Intel's make-or-break 18A process node debuts for data center with 288-core Xeon

Homelab dreams, used server gear, and RAM prices

  • Many readers fantasize about running such CPUs in Proxmox/homelabs; most see it as something to buy used on eBay years later.
  • Used EPYC systems and odd SKUs (e.g., low-priced cloud parts) used to offer “ridiculous” value; several note prices and especially RAM costs have risen sharply.
  • DDR4/DDR5 price increases are seen as the current bottleneck.
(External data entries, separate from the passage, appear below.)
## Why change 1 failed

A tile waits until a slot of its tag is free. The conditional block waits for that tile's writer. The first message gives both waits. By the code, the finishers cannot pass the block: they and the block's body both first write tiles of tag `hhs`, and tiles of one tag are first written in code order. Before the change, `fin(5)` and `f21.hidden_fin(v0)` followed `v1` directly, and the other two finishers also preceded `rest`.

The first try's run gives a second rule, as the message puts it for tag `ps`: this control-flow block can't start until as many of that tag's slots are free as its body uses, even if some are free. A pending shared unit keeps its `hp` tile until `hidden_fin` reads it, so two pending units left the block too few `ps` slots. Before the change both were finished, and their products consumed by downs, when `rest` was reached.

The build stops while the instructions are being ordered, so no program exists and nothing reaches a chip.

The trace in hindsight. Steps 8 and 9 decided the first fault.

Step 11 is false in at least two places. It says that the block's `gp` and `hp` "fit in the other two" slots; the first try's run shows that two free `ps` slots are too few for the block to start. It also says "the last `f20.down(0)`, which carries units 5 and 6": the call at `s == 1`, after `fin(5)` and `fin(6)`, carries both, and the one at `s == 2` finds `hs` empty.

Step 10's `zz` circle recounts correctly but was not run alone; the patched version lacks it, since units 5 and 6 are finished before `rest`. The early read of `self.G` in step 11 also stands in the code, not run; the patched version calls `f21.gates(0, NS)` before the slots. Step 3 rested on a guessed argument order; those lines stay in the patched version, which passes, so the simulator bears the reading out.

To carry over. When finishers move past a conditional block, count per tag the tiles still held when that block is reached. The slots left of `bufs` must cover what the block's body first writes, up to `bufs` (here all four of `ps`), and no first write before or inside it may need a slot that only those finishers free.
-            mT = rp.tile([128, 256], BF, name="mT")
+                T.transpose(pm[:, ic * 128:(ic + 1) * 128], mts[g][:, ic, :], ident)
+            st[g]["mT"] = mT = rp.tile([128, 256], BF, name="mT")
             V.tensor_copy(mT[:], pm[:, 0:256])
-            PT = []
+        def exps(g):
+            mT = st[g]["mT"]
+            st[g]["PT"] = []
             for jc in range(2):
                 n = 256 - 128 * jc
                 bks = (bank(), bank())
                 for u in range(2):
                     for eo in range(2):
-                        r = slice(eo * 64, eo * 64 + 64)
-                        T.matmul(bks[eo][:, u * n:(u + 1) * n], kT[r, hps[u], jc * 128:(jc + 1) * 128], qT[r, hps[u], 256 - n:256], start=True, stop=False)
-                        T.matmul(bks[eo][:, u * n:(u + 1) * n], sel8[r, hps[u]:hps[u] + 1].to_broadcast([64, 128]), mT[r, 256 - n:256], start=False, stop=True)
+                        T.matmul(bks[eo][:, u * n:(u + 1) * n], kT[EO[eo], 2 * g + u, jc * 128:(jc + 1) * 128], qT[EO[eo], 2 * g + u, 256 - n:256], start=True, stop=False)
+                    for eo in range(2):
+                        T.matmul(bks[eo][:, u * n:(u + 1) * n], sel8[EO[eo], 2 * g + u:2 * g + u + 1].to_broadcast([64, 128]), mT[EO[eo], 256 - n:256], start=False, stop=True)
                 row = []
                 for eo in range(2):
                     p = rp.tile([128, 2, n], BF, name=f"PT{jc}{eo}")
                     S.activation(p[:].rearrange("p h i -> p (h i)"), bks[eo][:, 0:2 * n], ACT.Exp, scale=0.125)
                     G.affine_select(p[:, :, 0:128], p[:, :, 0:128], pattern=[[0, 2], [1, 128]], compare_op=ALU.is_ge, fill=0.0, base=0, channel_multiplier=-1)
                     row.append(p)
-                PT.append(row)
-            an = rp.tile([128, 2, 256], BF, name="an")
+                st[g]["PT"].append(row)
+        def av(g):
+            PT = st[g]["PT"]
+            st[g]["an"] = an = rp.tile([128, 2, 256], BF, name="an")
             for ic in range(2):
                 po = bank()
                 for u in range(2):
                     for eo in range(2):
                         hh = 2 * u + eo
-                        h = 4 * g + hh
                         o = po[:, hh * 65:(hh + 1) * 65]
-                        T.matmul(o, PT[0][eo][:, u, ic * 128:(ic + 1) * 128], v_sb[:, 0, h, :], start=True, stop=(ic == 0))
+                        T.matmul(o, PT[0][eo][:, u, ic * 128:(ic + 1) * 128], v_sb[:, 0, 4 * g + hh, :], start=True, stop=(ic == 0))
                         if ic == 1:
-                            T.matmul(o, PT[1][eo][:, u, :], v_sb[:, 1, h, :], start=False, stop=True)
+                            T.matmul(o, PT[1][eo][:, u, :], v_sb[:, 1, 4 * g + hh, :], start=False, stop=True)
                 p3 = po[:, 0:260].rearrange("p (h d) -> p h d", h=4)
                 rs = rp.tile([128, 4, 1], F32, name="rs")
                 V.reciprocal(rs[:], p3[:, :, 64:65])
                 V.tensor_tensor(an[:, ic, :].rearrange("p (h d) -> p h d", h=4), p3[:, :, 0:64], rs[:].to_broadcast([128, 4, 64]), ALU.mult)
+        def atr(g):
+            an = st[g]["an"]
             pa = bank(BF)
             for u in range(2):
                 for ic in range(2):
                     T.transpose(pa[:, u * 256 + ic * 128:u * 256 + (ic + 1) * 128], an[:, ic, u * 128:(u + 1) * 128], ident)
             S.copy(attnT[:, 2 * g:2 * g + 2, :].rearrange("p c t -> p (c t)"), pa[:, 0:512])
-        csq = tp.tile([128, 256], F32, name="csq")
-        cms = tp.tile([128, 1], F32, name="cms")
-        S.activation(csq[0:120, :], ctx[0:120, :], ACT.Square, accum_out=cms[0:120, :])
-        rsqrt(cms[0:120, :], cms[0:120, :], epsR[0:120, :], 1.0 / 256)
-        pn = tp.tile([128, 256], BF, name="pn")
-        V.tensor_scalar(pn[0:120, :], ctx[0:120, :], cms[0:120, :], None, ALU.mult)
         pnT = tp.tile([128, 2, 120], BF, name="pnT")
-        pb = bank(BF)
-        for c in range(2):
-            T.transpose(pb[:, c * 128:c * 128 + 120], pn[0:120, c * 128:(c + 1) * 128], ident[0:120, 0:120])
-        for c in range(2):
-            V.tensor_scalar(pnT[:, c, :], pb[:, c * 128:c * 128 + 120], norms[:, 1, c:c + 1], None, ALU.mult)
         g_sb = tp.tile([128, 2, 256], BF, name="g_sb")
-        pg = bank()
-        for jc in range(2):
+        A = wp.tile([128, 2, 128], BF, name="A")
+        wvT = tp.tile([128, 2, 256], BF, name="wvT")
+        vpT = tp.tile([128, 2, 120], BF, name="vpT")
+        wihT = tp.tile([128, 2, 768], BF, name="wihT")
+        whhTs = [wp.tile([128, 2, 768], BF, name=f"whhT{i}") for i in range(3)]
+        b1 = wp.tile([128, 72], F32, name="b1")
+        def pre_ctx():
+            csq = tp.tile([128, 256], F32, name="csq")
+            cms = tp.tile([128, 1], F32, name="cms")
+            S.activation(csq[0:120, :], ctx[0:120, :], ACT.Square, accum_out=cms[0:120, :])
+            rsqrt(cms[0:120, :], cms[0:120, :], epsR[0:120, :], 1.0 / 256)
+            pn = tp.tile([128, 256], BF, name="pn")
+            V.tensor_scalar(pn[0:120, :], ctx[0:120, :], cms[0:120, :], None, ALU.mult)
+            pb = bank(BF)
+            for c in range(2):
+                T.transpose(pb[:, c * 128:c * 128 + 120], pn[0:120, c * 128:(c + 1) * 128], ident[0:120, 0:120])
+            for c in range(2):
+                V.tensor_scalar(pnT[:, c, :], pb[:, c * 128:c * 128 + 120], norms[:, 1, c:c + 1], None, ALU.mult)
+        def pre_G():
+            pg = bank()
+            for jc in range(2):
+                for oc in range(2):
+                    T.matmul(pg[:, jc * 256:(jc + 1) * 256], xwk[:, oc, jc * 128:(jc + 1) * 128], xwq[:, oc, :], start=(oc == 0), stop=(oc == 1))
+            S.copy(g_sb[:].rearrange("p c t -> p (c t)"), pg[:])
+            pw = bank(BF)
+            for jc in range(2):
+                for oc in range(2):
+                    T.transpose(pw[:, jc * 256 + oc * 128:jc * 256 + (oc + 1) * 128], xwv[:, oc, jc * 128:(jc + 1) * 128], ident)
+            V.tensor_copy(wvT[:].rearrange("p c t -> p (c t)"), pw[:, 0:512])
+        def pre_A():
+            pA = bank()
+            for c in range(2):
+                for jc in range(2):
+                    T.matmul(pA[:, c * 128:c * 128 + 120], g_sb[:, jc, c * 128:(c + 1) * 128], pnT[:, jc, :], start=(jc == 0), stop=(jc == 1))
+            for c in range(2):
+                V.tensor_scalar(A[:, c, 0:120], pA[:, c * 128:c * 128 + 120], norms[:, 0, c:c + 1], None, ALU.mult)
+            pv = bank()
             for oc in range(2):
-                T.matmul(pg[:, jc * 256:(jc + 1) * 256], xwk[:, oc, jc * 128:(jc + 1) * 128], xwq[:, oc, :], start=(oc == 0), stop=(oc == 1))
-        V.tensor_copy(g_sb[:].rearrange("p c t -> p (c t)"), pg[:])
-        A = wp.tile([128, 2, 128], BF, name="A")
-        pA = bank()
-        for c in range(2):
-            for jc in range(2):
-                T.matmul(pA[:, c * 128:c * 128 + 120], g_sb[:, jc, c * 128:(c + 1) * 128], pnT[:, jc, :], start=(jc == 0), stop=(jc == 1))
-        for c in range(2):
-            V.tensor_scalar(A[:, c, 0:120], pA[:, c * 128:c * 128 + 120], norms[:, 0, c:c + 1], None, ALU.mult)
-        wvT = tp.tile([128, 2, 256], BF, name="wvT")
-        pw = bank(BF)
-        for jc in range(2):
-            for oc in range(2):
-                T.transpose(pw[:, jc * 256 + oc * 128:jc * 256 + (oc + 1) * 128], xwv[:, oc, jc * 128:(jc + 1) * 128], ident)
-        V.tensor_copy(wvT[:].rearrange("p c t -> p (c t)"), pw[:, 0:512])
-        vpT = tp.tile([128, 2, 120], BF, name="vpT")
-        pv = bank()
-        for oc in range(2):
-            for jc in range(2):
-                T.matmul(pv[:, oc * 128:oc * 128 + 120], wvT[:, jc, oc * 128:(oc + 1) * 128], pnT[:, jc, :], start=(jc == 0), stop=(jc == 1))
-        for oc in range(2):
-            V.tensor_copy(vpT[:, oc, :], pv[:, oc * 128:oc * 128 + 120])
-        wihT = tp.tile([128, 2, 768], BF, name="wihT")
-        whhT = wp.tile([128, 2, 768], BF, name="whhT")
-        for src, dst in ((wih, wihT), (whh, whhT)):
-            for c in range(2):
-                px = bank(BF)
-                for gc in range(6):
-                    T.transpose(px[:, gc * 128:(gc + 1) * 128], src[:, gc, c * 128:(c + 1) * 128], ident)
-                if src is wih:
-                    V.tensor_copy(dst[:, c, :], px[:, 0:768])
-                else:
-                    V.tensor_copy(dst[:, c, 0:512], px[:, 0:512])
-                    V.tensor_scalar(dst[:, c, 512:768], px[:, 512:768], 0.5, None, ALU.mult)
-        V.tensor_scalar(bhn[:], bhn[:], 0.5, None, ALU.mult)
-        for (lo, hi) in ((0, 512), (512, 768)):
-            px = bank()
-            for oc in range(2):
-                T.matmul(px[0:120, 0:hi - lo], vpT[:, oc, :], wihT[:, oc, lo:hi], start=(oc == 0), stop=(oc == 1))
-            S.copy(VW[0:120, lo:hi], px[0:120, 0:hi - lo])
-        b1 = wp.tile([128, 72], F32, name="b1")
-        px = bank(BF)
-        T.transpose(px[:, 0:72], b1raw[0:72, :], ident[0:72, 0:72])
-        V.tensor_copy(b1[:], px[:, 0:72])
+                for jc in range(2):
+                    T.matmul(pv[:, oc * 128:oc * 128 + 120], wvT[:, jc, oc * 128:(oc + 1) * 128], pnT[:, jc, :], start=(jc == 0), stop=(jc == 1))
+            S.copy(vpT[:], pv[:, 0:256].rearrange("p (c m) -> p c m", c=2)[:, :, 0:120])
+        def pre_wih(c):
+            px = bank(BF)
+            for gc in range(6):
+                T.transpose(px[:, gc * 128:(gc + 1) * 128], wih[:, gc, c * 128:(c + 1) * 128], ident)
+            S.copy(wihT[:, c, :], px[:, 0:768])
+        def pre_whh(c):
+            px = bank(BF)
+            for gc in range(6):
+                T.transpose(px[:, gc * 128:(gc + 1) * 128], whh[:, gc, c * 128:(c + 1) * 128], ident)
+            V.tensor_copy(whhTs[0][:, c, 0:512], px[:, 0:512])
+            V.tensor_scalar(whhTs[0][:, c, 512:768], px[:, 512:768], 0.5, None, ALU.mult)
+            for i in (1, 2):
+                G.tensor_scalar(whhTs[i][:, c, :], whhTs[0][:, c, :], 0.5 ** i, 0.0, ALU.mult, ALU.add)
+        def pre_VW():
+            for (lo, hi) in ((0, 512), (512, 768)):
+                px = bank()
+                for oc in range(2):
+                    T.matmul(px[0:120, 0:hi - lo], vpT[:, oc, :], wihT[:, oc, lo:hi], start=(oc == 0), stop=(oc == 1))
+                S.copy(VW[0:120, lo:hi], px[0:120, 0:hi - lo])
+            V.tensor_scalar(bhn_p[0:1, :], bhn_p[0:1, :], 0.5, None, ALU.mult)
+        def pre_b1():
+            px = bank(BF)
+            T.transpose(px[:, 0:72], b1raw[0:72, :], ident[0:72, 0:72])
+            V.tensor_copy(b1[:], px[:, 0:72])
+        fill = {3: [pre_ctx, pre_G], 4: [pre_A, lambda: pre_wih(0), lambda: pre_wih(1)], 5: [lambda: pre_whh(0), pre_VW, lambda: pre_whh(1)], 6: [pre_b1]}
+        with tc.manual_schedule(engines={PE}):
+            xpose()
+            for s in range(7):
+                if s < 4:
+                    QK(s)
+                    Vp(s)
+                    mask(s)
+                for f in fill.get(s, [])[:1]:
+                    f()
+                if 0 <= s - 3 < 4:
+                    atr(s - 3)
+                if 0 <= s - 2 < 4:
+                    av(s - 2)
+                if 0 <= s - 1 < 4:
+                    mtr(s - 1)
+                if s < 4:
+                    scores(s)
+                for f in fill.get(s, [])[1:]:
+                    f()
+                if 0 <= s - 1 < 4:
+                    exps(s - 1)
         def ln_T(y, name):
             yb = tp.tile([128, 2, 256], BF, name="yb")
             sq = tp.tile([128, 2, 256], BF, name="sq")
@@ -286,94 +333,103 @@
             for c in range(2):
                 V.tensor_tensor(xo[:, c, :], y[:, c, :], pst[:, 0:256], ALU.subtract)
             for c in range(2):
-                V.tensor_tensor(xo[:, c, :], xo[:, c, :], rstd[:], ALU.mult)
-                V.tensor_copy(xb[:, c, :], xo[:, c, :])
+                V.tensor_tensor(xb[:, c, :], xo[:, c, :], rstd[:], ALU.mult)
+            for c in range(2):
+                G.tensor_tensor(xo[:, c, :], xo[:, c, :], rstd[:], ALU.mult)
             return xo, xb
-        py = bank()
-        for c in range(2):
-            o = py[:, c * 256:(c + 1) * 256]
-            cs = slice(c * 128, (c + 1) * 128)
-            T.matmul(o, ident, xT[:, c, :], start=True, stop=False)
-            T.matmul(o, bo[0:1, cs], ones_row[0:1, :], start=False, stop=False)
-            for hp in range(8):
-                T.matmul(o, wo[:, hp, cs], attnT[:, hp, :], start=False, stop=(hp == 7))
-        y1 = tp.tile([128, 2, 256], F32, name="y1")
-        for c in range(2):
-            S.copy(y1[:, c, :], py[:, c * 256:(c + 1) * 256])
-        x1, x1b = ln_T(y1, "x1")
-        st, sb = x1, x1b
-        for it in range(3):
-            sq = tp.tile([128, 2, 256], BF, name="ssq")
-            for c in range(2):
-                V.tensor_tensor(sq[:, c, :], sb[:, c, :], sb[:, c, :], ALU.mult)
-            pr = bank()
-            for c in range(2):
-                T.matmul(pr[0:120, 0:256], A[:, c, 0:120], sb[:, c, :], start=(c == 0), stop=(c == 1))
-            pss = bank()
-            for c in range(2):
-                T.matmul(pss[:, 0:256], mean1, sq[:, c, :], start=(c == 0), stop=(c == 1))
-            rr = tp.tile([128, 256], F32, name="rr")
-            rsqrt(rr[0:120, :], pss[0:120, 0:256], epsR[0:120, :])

Some even talk about RAM/SSD “speculation.”
  • Power, noise, and non‑standard server parts are mentioned as constraints for homelabs, though full decommissioned systems (PSUs included) still offer value.

E-cores, no hyperthreading, and workload fit

  • The 288-core Xeon 6 uses only E‑cores, without hyperthreading; posters debate if this is competitive.
  • Arguments for E‑cores:
    • More real cores per die and better perf/watt for highly parallel workloads (virtualized RAN, build farms, some HPC).
    • Avoids hyperthreading side‑channel issues and gives more predictable per‑vCPU performance for clouds.
  • Arguments against:
    • Weaker single‑thread performance and no AVX‑512; bad fit for some HPC, scientific, or SIMD-heavy workloads.
    • Some see Intel’s E‑core strategy as having “killed” ubiquitous AVX‑512.
  • Several note that many real workloads see minimal benefit from hyperthreading and want “real cores + high frequency + memory bandwidth.”

Cloud vs on‑prem economics

  • One large subthread uses this core density to argue for moving “fixed” workloads off public cloud:
    • Compare 3‑year cloud reserved instances vs 7‑year amortized servers.
    • Non‑elastic infra (ERP, HR, AD, dev/test, DBs) often cheaper on-prem/colo, assuming you avoid cloud egress traps.
  • Counterpoints:
    • Need to include costs for power, cooling, space, redundant connectivity, backup site, compliance, support contracts, and 24/7 staffing.
    • Talent to design, operate, and secure on‑prem infra is scarce and expensive; many orgs mis‑hire or can’t evaluate infra engineers.
    • You still need skilled people to run AWS; complexity is not eliminated, just shifted.

Scaling software to hundreds of cores

  • Some worry the “cluster-on-a-package” topology (chiplets, many cores, NUMA) makes OS and runtime scheduling the new bottleneck.
  • Linux can technically handle thousands of threads, but:
    • NUMA placement and memory bandwidth become critical; several report big wins manually pinning workloads to NUMA zones.
    • Kernel subsystems (e.g., networking) and shared caches can become contention points.
  • Others think fundamentals are sound; main bottlenecks remain memory/I/O, not the scheduler, but acknowledge that poorly written software may not scale linearly.

Packaging, process node, and foundry angle

  • Several emphasize the packaging as the real story: 12 compute tiles on 18A stacked on Intel 3 base dies and Intel 7 I/O tiles, with Foveros Direct 3D interconnect.
  • Chiplet sizing (24 cores per tile) is seen as a yield strategy for a new node.
  • Strong CXL support is noted; some think the real play is becoming a CXL memory/compute hub rather than just a CPU.
  • Debate over Intel Foundry Services:
    • Skeptics question trusting Intel as a long‑term foundry partner.
    • Others argue contracts and current TSMC capacity constraints may push customers to Intel anyway.

Competitiveness vs AMD and ARM

  • Some claim Intel is far behind AMD/TSMC in perf/watt and is just “throwing cores” at the problem; others argue Darkmont E‑cores are roughly in the same class as modern ARM Neoverse for many non‑AVX workloads.
  • Unclear overall competitiveness: commenters ask for benchmarks vs AMD’s high‑core EPYC and newer ARM server chips; several expect sites like Phoronix to clarify this.
  • Skepticism remains about this being Intel’s “make-or-break” moment, with some dismissing such framing as repeated hype.